>>

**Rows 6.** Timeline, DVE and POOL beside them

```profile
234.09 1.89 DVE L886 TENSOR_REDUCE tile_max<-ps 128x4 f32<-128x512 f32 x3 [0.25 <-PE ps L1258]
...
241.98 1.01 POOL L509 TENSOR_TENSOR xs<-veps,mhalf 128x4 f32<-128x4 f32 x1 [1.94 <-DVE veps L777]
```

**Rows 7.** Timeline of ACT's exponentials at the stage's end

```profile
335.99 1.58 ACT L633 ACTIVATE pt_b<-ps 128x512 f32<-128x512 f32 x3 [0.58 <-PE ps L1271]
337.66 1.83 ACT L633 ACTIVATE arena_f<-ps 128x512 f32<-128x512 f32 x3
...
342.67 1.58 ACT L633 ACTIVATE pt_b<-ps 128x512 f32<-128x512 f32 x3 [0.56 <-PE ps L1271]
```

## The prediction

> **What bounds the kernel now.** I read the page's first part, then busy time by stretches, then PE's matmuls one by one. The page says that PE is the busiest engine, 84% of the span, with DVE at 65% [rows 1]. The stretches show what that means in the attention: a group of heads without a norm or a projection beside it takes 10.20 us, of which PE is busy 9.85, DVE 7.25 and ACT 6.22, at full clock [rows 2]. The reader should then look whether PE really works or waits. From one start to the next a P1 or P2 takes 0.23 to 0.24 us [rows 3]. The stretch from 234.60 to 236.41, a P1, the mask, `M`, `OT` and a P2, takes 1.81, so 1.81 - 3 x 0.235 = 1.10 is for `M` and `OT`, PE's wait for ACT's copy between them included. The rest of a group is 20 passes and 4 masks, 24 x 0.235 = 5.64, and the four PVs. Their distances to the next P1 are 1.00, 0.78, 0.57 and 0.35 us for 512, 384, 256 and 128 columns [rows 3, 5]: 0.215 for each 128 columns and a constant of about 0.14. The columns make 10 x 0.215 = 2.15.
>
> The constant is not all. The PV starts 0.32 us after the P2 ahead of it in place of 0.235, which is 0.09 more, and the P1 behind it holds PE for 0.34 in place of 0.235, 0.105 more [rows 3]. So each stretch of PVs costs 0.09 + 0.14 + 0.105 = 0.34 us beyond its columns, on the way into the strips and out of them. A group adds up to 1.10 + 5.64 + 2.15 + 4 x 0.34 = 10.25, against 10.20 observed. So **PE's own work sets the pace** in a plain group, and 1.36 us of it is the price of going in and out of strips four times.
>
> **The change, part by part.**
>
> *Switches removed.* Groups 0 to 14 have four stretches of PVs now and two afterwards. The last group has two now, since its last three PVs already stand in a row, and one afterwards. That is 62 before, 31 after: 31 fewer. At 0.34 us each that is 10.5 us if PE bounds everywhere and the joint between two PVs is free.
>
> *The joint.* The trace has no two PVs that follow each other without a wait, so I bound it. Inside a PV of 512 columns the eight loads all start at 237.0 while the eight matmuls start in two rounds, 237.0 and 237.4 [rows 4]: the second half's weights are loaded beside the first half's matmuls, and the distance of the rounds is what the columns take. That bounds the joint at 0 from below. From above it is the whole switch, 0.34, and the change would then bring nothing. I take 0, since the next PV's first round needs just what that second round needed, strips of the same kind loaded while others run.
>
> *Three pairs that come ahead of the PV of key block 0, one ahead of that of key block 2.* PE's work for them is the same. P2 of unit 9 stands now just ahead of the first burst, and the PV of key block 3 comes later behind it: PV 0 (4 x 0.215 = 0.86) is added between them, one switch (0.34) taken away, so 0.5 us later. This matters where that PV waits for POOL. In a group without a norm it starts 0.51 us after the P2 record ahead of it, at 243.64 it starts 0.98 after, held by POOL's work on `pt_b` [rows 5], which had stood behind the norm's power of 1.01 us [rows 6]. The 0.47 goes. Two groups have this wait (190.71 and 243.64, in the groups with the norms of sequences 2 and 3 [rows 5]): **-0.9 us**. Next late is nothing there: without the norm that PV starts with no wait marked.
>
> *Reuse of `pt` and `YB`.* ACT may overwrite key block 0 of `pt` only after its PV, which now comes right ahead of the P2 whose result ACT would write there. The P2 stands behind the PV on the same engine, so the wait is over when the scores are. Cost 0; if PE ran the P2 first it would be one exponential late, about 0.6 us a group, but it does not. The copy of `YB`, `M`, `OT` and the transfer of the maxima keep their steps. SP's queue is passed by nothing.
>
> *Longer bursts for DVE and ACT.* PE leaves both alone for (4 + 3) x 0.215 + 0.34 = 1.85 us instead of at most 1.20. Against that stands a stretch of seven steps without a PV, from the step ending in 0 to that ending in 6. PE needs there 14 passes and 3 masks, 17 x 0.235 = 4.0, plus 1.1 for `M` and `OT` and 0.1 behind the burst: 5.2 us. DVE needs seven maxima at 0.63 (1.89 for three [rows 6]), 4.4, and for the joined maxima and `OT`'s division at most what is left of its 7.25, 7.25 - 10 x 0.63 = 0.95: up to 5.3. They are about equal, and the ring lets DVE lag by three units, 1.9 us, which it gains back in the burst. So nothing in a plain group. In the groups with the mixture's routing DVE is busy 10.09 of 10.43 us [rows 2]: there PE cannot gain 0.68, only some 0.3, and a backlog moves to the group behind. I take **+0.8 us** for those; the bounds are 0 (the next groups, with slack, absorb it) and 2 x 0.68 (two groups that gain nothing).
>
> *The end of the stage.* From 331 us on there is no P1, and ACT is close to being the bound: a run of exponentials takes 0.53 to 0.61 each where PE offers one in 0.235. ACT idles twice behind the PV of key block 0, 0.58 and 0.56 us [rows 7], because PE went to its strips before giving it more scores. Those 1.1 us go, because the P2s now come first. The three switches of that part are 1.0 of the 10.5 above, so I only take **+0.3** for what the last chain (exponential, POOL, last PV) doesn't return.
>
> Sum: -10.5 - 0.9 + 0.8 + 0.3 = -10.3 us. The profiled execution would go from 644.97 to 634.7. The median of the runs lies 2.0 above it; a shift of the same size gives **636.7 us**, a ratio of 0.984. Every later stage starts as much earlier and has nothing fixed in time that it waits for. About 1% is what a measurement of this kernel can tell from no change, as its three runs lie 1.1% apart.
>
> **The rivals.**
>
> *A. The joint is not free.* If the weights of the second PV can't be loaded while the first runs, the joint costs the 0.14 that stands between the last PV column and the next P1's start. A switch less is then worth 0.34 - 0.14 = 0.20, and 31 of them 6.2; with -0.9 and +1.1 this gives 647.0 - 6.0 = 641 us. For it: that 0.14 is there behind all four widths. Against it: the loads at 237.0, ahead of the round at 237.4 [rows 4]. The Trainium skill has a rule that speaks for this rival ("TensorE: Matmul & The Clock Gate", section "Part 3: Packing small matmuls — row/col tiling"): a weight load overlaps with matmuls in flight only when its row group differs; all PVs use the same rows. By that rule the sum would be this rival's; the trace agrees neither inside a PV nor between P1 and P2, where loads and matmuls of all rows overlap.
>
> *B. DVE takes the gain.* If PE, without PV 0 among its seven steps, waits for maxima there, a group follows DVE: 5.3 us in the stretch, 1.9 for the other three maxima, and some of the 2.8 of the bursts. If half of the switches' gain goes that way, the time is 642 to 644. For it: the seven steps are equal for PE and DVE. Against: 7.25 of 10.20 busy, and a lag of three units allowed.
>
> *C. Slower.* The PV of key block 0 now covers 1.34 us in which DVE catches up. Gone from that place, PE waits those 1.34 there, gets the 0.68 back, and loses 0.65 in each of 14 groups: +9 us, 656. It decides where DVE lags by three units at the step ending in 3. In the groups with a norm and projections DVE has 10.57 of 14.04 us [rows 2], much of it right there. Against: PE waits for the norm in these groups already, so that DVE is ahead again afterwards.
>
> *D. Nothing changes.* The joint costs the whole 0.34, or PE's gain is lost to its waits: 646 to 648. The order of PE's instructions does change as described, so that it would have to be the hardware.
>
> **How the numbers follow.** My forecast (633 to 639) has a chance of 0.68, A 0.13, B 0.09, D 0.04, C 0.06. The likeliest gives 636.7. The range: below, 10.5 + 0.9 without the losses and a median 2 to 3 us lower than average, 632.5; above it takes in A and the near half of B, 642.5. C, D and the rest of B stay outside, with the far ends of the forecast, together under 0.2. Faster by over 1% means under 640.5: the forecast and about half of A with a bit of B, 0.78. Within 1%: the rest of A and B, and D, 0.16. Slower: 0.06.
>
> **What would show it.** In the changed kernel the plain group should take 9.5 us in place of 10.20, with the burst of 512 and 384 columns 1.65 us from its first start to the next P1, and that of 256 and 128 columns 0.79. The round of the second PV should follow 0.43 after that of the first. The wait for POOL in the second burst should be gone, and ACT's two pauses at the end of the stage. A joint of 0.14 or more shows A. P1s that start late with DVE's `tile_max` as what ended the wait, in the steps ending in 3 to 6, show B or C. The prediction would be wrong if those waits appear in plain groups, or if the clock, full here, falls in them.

<<

#### Problem requirements
Filter the records above, keeping each line that contains the word "Timeline".

#### Answer to the problem
**Rows 6.** Timeline, DVE and POOL beside them
**Rows 7.** Timeline of ACT's exponentials at the stage's end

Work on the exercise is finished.